Herrenlose Hunde – Misshandlung bis in den Tot

Über herrenlose Hunde wird häufig gesprochen und diskutiert. Häufig bleibt es aber dabei. En Blick auf die einzelnen Länder in Europa zeigt, wie groß das Problem wirklich ist. Während in stabilen Ländern wie Deutschland, Österreich und auch in der Schweiz (die ja quasi zu Europa gehört) herrenlose Hunde kaum zu finden sind, ist es in Ländern wie Ungarn, Bulgarien, Rumänien und anderen Staaten zu einem massiven Problem geworden. Tierschutz ist in solchen Ländern ein kaum bekanntes Wort. So verwahrenlosen herrenlose Hunde regelmäßig oder werden gequält und oft in übelster Weise misshandelt. Die EU kennt dieses Problem bereits seit Langem. An einer Lösung ist dort aber kaum jemand interessiert. Das gleiche zeichnet sich in den betroffenen Ländern ab. Dort fehlt es sowohl an Interesse als auch an finanziellen Möglichkeiten, um herrenlose Hunde einzudämmen.

Im ersten Moment hört sich das Leben der herrenlosen Hunde traumhaft an. Denkt man doch hierbei an den Leinenzwang, der in Deutschland gilt und die Tiere unverhältnismäßig ihrer Freiheit beraubt. Doch die Schattenseiten dürfen nicht vergessen werden. Streuner, also herrenlose Hunde aber auch Katzen sind häufig einfach ausgesetzt. Sie sind alleine und streunen hilflos durch die Gegend. Verzweifelt suchen sie nach Essensresten oder Anschluss. Für die meisten kommt die Hilfe zu spät und sie verenden erbärmlich. Einige Behörden reagieren vollkommen hilflos und kennen keine andere Maßnahme, als die herrenlosen Hunde einzufangen und anschließend zu töten. Eine Lösung ist das nicht!

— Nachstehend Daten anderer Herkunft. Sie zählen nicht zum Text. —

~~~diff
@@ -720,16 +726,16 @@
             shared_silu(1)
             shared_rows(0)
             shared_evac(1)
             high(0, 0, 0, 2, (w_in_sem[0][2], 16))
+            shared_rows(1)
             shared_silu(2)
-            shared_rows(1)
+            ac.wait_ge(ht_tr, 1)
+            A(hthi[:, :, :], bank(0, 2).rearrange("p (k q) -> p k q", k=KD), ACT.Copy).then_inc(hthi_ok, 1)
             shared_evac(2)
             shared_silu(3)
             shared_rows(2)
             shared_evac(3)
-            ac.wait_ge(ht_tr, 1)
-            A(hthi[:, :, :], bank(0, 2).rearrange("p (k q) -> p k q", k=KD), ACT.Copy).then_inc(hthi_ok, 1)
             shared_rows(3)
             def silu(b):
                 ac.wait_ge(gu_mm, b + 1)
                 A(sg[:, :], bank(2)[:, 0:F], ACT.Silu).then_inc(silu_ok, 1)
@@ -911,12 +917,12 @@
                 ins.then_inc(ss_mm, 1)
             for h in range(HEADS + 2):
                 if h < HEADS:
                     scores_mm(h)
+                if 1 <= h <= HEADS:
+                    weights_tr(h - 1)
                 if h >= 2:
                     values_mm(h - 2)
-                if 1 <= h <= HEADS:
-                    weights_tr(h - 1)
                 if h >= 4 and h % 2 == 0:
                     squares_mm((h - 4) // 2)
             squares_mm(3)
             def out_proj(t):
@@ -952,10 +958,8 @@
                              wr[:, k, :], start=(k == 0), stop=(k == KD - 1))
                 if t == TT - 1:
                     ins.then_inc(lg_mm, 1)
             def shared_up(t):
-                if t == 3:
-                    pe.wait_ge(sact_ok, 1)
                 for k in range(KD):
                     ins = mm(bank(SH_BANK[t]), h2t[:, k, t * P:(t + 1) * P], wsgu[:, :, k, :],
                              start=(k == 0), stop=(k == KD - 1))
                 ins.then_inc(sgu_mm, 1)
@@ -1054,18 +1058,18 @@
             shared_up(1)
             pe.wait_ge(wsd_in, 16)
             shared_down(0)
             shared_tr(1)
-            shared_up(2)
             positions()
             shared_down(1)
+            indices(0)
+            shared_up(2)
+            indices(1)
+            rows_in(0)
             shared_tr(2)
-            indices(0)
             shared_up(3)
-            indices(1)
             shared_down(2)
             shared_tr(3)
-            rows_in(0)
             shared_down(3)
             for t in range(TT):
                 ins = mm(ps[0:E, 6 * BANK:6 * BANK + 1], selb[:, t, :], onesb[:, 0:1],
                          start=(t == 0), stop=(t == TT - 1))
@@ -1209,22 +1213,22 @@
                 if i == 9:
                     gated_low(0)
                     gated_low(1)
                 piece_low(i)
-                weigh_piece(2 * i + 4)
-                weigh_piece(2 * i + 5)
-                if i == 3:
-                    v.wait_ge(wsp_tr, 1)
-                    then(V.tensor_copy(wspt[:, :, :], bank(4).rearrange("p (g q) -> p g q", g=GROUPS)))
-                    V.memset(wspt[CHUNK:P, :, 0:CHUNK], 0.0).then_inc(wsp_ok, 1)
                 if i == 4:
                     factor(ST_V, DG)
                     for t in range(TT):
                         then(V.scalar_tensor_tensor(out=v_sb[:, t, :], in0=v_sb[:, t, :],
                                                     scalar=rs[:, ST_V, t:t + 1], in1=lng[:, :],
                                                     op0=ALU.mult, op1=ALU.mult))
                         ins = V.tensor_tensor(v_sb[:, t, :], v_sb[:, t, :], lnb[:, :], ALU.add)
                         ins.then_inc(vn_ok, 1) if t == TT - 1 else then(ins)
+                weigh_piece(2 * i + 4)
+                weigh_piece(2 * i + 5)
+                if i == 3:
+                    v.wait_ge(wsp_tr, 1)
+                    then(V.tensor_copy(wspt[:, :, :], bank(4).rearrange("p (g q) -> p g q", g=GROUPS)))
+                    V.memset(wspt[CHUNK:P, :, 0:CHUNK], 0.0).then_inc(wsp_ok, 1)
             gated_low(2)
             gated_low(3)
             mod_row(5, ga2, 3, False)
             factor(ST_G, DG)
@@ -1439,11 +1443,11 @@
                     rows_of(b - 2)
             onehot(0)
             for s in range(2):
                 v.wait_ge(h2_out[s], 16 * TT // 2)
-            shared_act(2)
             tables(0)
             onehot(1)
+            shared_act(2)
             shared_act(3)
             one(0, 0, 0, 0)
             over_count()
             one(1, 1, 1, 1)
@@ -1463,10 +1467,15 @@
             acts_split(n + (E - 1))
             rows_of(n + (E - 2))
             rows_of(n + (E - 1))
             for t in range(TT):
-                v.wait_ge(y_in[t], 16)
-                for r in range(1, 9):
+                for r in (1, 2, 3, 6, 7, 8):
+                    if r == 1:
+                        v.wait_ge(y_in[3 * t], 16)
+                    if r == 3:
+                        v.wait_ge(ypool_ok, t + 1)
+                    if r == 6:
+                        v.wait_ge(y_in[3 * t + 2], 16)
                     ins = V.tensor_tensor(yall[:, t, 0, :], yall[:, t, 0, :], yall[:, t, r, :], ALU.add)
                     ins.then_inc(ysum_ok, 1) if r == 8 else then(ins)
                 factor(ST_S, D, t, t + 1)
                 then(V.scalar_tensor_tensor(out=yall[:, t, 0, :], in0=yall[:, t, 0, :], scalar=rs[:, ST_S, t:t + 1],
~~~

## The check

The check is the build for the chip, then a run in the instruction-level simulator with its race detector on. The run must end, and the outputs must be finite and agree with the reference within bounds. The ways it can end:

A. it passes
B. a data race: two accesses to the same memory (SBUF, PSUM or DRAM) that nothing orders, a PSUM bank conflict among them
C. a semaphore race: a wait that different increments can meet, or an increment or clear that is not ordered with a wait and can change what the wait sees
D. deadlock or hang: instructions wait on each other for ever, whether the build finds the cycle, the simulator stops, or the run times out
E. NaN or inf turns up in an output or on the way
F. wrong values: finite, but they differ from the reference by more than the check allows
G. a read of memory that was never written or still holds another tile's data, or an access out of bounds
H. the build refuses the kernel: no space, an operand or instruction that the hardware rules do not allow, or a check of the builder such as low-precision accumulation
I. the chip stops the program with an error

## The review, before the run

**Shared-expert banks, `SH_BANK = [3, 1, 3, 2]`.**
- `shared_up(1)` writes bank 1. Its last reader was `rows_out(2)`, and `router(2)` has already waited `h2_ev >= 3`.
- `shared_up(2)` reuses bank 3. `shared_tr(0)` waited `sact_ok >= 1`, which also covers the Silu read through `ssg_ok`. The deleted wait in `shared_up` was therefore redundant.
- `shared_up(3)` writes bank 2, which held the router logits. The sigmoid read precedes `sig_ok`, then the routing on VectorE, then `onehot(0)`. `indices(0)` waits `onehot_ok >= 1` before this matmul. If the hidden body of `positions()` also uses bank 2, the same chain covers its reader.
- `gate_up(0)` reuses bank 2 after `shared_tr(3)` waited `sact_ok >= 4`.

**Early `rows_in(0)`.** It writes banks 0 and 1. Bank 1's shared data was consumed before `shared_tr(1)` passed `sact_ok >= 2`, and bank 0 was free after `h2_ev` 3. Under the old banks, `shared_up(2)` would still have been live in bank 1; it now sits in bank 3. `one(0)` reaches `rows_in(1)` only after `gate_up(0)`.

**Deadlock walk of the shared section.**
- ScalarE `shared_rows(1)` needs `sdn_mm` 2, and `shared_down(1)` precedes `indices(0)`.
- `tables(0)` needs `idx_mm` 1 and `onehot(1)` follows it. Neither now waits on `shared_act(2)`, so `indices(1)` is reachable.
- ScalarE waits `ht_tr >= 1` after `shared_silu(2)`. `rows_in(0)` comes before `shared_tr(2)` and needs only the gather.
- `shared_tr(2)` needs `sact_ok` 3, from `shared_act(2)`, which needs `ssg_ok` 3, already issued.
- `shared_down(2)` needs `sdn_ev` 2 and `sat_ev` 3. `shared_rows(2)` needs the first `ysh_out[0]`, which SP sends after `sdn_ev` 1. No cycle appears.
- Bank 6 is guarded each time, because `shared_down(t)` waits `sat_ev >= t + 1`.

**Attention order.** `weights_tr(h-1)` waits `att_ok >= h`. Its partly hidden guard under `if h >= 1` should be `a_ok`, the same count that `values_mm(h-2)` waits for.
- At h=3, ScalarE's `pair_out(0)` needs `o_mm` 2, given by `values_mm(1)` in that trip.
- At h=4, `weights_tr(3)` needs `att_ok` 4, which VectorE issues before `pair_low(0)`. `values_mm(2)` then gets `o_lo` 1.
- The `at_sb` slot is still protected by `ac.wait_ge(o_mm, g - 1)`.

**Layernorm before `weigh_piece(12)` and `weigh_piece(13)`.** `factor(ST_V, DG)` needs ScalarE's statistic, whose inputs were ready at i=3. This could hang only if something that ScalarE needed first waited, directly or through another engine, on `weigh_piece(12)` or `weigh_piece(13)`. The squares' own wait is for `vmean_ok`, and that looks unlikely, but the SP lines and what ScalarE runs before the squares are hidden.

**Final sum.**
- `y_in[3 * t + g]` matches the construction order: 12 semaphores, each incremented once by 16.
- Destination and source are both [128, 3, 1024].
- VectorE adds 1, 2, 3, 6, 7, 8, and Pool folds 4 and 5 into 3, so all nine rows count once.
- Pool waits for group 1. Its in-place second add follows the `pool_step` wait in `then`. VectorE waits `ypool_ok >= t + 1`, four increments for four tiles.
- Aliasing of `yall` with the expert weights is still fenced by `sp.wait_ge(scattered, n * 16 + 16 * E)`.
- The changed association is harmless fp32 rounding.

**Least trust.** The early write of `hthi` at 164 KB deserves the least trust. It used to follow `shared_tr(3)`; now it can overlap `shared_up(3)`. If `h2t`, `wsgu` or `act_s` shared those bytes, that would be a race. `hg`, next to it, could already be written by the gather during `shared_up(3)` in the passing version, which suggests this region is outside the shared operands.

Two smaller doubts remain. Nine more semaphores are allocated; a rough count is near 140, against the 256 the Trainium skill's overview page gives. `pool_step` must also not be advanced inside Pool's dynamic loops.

Herrenlose Hunde – Eine neue Chance

Zum Glück gibt es dennoch immer wieder Vereinigungen und Tierfreunde, die sich dem grausamen Schicksal der Streuner annehmen. Herrenlose Hunde finden dann ein Asyl, in dem sich von den Strapazen der Straße erholen können. Nicht selten kommt es vor, dass herrenlose Hunde auch körperlich stark angegriffen sind. Dann ist die Liebe und die beinahe grenzenlose Geduld der Tierfreunde wichtig. Das Pfötchenasyl hat sich auf herrenlose Hunde spezialisiert und bietet den Streuner ein neues Heim der Hoffnung. Nähere Informationen zu der Arbeit und den Möglichkeiten der Tierfreunde, lassen sich direkt auf der informativen Webseite unter  finden. Die Auffangstation, die Swiss-Ranch, ist die erste Anlaufstation für Hunde in Not. Vor allem für herrenlose Hunde aus Ungarn. Dabei kümmert sich das Pfötchenasyl nicht nur um die Hundevermittlung, sondern auch um die ärztliche Betreuung. Für viele herrenlose Hunde ist es quasi die Rettung vor dem sicheren und oft qualvollen Tod.

Problem in Ungarn

Herrenlose Hunde in Ungarn werden gejagt, gequält und brutal abgeschlachtet. Unter vielen Jugendlichen ist es ein Spiel geworden. Die Gesellschaft hat das Problem unter den Teppich gekehrt. Es gilt als unwahrscheinlich, dass in den kommenden Jahren das Problem der herrenlosen Hunde tatsächlich gelöst wird. Sofern überhaupt Lösungsansätze bestehen, bedeutet das für die Streuner meistens den Tot. Für uns Tierliebhaber eine unglaubliche Vorstellung. Selbst wenn die herrenlose Hunde eingefangen werden und in den ungarischen Tierheimen landen, bedeutet das einen bestialischen Tot auf Raten. Die meisten Tierheime in Ungarn verfügen nicht Ansatzweise über ausreichend finanzielle Mittel, um die Hunde zu pflegen oder gar tierärztlich versorgen zu können. So kommt es häufig vor, dass herrenlose Hunde tot in Müllsäcken gefunden werden oder, oft mit offenen Wunden im eigenen Kot dahinvegetieren. Immer wieder kommt es vor, dass Tierfänger in Ungarn die herrenlosen Hunde nur zum Spaß einfangen und dann töten. Ohne Tierauffangstation, wie zum Beispiel das Pfötchenasyl, wäre das Leid vieler Hunde grenzenlos.